2016年度生態学会中部地区大会 
2016年12 月4 日(総会及び大会): 三重大学環境・情報館

【総会】

・出席者:松尾奈緒子・木佐貫博光・鳥丸猛・浅見崇比呂・大塚俊之・吉竹晋平・宮澤裕太郎・戸祭森彦・和田直也(以上9名)

・報告事項として,助成金活動が紹介された。今年度は,4件の応募があり,厳正なる審査の結果,以下に示す2件の研究課題が採択された。

1)「風媒の雌雄異株植物の開花戦略:開花パターンの性的二型性とそれが生じるメカニズムの解明」松久聖子(神戸大・院・人間発達環境D3)

2)「クスノキ科クロモジ属雌雄異株低木アブラチャン(Lindera praecox)とシロモジ(Lindera triloba)における送粉者の種間・性差が繁殖成功に及ぼす影響」徳本 雄史(名古屋大・院・客員研究員)

・会長の和田直也より,平成28年11月28日現在までの会計報告があった。引き続き平成29年度案が示され了承された。

・大学院生や若手研究者等を対象とした研究助成制度案が示され,次年度も引続き実施することが了承された。「その他注意」の中で、地区大会に参加できない採択者にはウェブでの公開を前提とした報告書の提出を義務付けることにした。

・中部地区会費については,次年度も徴収しないことで意見が一致した。

・次年度で任期を迎える地区会長について,岐阜大学の大塚俊之氏が選出され、満場一致で就任が決まった。庶務幹事の選出については、次期地区会長に一任することになった。 
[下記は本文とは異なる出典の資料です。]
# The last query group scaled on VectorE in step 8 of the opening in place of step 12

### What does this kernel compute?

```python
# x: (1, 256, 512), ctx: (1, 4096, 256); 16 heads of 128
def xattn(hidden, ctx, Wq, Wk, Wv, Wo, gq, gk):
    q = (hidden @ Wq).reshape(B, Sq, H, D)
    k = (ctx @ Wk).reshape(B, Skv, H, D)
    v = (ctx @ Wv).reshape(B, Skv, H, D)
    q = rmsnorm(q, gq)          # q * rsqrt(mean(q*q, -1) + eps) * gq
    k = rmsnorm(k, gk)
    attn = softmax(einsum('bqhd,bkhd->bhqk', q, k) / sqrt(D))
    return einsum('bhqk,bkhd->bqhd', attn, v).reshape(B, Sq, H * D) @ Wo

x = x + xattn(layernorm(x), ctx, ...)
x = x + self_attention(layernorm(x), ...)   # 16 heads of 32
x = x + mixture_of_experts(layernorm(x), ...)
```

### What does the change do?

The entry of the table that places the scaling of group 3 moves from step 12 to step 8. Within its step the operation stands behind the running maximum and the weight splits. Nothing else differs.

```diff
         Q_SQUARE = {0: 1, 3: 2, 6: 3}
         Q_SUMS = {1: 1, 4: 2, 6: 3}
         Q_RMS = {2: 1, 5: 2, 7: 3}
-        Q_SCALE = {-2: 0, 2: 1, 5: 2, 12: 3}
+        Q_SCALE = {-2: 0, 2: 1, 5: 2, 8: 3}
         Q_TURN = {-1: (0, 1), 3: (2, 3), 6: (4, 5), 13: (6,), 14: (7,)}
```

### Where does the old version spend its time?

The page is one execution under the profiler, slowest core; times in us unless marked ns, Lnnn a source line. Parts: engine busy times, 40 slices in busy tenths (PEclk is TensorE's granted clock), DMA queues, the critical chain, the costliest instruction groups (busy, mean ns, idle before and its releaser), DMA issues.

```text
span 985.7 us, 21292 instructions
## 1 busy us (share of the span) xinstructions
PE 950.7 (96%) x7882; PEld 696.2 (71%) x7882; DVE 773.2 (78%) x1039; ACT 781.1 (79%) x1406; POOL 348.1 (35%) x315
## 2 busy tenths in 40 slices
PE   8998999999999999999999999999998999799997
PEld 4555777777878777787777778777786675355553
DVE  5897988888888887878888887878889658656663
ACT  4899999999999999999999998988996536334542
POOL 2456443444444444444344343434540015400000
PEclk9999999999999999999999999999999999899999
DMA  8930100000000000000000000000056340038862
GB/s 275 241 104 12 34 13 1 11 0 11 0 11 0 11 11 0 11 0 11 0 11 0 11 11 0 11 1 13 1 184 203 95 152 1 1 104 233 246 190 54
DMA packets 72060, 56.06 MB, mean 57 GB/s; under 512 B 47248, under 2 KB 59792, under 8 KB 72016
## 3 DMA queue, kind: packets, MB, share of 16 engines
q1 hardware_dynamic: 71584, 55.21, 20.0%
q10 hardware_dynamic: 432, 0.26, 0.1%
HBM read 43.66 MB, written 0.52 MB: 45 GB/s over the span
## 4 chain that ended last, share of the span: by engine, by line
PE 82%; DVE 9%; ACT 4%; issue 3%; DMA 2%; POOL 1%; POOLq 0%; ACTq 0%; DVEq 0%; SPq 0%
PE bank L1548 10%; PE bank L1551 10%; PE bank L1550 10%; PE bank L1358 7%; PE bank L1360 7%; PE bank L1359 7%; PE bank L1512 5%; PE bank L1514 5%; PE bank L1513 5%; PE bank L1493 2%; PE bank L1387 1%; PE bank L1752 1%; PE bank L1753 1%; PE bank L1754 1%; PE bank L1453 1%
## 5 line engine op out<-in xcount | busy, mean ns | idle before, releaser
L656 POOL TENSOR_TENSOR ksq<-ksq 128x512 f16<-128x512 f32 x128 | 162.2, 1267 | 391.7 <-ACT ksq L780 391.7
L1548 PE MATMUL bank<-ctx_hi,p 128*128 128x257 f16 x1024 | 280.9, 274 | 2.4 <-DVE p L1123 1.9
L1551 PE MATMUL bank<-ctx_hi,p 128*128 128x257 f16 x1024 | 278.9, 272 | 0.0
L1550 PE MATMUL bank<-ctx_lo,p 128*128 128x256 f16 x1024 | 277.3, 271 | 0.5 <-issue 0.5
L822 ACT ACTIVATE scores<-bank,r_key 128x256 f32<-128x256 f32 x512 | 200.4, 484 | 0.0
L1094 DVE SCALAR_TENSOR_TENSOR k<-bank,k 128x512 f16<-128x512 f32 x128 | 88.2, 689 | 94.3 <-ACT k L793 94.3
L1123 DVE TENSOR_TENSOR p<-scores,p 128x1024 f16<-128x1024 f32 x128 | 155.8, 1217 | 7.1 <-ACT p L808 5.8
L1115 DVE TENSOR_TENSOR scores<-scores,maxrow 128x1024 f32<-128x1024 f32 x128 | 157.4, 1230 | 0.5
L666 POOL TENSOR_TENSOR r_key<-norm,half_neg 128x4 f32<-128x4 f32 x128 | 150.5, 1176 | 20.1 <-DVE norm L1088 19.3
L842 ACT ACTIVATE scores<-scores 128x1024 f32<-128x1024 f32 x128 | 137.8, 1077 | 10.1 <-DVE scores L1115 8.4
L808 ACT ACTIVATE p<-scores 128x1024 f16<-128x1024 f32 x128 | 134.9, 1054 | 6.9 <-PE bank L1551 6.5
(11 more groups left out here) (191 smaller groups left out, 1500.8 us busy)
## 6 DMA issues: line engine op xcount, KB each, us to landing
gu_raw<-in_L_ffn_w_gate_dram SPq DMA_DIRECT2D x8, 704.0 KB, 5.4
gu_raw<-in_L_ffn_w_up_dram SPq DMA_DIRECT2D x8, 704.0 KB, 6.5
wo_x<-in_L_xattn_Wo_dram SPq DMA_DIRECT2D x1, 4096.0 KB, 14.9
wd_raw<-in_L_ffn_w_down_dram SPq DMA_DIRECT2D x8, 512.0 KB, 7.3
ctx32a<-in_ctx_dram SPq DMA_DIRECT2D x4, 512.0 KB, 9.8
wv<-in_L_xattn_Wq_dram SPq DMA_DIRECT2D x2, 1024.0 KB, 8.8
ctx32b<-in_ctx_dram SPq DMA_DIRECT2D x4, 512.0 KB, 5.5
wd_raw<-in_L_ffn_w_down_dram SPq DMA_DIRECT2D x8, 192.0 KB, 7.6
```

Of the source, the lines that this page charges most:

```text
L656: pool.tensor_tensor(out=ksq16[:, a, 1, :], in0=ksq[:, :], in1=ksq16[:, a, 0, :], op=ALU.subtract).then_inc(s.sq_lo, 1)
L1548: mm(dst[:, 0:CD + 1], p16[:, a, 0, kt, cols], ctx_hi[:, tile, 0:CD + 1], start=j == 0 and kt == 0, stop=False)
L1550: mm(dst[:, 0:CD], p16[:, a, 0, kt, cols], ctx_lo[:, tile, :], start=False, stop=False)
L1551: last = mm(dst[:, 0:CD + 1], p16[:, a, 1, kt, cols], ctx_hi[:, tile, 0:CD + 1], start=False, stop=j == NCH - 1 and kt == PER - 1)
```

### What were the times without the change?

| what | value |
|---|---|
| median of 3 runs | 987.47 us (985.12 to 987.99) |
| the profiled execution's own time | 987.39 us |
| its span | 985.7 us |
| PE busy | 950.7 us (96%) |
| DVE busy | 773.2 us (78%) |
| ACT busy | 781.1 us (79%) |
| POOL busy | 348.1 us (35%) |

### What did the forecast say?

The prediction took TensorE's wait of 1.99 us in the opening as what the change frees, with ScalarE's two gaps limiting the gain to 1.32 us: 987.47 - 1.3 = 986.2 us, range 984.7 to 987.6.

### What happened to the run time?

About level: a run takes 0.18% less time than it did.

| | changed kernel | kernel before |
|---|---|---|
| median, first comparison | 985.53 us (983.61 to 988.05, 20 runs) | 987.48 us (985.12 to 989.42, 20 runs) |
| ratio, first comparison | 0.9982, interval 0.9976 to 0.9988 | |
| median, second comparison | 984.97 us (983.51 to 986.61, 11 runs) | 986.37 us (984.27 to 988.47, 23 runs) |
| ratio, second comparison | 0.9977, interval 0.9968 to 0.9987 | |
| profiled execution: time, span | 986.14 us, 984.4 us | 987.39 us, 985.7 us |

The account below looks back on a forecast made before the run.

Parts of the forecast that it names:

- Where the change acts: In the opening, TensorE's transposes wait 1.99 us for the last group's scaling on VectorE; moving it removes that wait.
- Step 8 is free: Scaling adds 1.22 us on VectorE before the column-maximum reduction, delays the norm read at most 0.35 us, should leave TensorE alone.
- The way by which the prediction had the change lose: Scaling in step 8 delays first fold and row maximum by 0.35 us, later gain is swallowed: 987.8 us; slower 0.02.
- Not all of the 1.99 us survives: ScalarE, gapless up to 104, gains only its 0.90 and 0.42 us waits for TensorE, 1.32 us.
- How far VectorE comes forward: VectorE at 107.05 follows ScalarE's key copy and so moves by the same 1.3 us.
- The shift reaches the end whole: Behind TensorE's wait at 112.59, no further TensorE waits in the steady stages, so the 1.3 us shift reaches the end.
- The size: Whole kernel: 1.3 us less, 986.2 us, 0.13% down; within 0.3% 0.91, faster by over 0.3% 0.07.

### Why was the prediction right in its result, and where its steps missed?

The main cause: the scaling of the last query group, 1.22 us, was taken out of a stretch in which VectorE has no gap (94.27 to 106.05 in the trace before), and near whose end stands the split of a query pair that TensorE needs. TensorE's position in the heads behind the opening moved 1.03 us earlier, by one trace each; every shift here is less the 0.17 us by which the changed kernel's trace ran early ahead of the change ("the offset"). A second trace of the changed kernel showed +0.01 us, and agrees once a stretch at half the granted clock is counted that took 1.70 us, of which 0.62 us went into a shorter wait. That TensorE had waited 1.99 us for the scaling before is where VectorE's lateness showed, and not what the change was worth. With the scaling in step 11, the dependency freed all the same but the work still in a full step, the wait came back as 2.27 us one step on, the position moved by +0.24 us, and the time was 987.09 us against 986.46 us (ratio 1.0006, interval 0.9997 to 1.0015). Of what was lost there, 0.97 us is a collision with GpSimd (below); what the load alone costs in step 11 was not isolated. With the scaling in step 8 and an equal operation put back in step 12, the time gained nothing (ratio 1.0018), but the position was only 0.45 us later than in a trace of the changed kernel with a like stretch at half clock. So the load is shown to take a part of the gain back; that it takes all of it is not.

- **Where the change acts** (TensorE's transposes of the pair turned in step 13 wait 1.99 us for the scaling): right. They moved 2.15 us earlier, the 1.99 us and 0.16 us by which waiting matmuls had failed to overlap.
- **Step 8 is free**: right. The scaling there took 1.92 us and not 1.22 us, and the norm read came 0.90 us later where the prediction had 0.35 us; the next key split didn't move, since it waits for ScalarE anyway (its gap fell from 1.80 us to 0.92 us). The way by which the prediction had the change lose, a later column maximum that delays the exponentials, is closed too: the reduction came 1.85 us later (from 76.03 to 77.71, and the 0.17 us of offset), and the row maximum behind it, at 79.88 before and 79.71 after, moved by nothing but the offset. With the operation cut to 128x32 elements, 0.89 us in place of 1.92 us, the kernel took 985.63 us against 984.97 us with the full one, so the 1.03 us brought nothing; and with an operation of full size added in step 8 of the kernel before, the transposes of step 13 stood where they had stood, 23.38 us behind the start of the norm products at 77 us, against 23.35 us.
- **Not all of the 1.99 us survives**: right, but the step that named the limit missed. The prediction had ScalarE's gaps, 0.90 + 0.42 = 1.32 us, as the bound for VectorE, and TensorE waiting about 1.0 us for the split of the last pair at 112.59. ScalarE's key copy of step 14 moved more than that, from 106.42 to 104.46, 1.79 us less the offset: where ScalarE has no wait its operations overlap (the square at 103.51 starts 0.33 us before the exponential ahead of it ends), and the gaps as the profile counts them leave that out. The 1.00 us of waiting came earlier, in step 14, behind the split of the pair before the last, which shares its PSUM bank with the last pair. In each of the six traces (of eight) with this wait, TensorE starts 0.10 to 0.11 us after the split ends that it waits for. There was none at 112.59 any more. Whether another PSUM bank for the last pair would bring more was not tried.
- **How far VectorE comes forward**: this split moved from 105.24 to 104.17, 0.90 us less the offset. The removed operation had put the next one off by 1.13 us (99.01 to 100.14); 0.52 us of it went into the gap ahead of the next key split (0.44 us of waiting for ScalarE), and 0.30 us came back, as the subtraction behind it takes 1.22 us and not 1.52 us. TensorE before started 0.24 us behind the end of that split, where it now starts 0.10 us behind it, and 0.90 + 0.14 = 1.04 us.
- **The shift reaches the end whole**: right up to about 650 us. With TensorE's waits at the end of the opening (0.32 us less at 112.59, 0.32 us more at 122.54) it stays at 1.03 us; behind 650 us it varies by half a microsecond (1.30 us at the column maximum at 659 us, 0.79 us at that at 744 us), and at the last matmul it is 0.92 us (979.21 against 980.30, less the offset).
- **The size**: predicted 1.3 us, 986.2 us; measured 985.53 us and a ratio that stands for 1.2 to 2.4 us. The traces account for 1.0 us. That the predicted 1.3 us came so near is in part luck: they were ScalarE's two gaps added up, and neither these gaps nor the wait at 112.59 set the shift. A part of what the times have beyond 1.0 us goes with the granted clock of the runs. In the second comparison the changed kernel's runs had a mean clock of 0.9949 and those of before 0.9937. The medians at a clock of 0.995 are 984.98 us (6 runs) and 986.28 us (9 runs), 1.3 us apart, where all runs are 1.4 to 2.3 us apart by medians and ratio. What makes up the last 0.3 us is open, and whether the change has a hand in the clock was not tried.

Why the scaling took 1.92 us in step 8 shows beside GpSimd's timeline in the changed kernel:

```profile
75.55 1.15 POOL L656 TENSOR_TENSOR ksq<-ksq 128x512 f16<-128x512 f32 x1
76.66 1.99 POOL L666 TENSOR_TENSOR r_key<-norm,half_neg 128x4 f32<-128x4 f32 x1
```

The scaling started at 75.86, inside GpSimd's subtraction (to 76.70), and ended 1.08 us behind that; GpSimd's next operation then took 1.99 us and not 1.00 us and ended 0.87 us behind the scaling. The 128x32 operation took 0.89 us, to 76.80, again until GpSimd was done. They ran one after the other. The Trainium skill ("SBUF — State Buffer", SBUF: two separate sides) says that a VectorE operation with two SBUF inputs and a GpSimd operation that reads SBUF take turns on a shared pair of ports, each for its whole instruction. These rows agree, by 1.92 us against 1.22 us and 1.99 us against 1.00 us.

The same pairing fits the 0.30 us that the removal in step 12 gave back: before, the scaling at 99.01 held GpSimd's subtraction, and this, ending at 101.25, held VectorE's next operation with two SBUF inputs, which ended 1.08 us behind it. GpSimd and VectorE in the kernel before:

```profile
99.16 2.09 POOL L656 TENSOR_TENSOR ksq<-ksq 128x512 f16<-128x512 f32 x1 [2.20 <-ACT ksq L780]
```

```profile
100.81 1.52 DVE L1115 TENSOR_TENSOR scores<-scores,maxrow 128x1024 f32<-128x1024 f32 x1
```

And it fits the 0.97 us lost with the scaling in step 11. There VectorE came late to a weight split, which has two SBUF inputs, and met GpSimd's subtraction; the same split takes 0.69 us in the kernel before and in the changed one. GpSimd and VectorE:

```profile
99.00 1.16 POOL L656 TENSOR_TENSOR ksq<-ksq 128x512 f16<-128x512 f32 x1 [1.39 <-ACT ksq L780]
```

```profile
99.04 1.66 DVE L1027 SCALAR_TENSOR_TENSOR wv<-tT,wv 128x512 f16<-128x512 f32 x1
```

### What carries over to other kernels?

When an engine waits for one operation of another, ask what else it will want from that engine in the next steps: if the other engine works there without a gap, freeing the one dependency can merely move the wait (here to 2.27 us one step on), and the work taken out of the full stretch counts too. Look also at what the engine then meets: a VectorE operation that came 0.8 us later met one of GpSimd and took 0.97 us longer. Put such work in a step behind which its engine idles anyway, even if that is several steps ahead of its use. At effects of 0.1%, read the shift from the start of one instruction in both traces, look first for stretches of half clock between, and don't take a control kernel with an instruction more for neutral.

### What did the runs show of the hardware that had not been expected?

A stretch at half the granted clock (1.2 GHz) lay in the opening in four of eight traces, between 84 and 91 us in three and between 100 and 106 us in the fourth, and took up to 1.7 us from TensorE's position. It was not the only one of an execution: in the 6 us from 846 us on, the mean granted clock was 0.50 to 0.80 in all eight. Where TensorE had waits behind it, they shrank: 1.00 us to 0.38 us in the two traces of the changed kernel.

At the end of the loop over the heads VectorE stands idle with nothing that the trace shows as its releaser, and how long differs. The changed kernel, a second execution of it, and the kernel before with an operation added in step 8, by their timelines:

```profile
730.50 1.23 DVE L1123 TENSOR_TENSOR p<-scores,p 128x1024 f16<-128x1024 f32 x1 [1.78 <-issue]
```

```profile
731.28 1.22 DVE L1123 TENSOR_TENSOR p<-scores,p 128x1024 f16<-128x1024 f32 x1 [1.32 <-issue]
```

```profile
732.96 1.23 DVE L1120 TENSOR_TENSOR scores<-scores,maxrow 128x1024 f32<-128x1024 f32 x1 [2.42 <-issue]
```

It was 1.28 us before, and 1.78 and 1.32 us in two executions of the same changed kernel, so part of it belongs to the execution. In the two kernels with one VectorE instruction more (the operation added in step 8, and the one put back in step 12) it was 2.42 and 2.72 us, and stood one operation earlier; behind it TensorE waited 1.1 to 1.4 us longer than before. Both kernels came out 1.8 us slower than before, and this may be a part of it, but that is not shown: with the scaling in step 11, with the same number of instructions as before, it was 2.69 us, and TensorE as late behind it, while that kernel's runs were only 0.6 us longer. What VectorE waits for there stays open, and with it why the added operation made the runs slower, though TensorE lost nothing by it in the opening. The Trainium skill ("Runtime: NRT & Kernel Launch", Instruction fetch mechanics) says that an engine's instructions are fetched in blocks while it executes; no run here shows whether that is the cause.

・総会終了後,研究発表会(13:15〜17:15)が行われた。参加者は100名であり,2題の口頭発表と44題のポスター発表があった。発表プログラムは以下の通りである。


【講演】

1)招待講演「紀伊半島の森林とその保全 ―三重県下の森林植生に関する事例を中心に-」武田明正(三重大学名誉教授)

2)招待講演「四日市メガソーラー建設予定地の里山丘陵湿地帯に生息する絶滅危惧動物について」植村明也 (四日市西高校非常勤講師)


【ポスター発表】

1)「マングローブにおける葉の被食量の推定」○荒井秀・大塚俊之(岐阜大)

2)「狭山丘陵における外来種キタリスの多細胞性寄生虫について」叶山泰裕・〇荒谷框人(富山大)・林典子(森林総研)・酒徳昭宏・横畑泰志(富山大)

3)「分解速度はリターの多様性によって変化するのか〜冷温帯落葉広葉樹林におけるササリターの影響〜」○浅井千由希・吉竹晋平・大塚俊之(岐阜大)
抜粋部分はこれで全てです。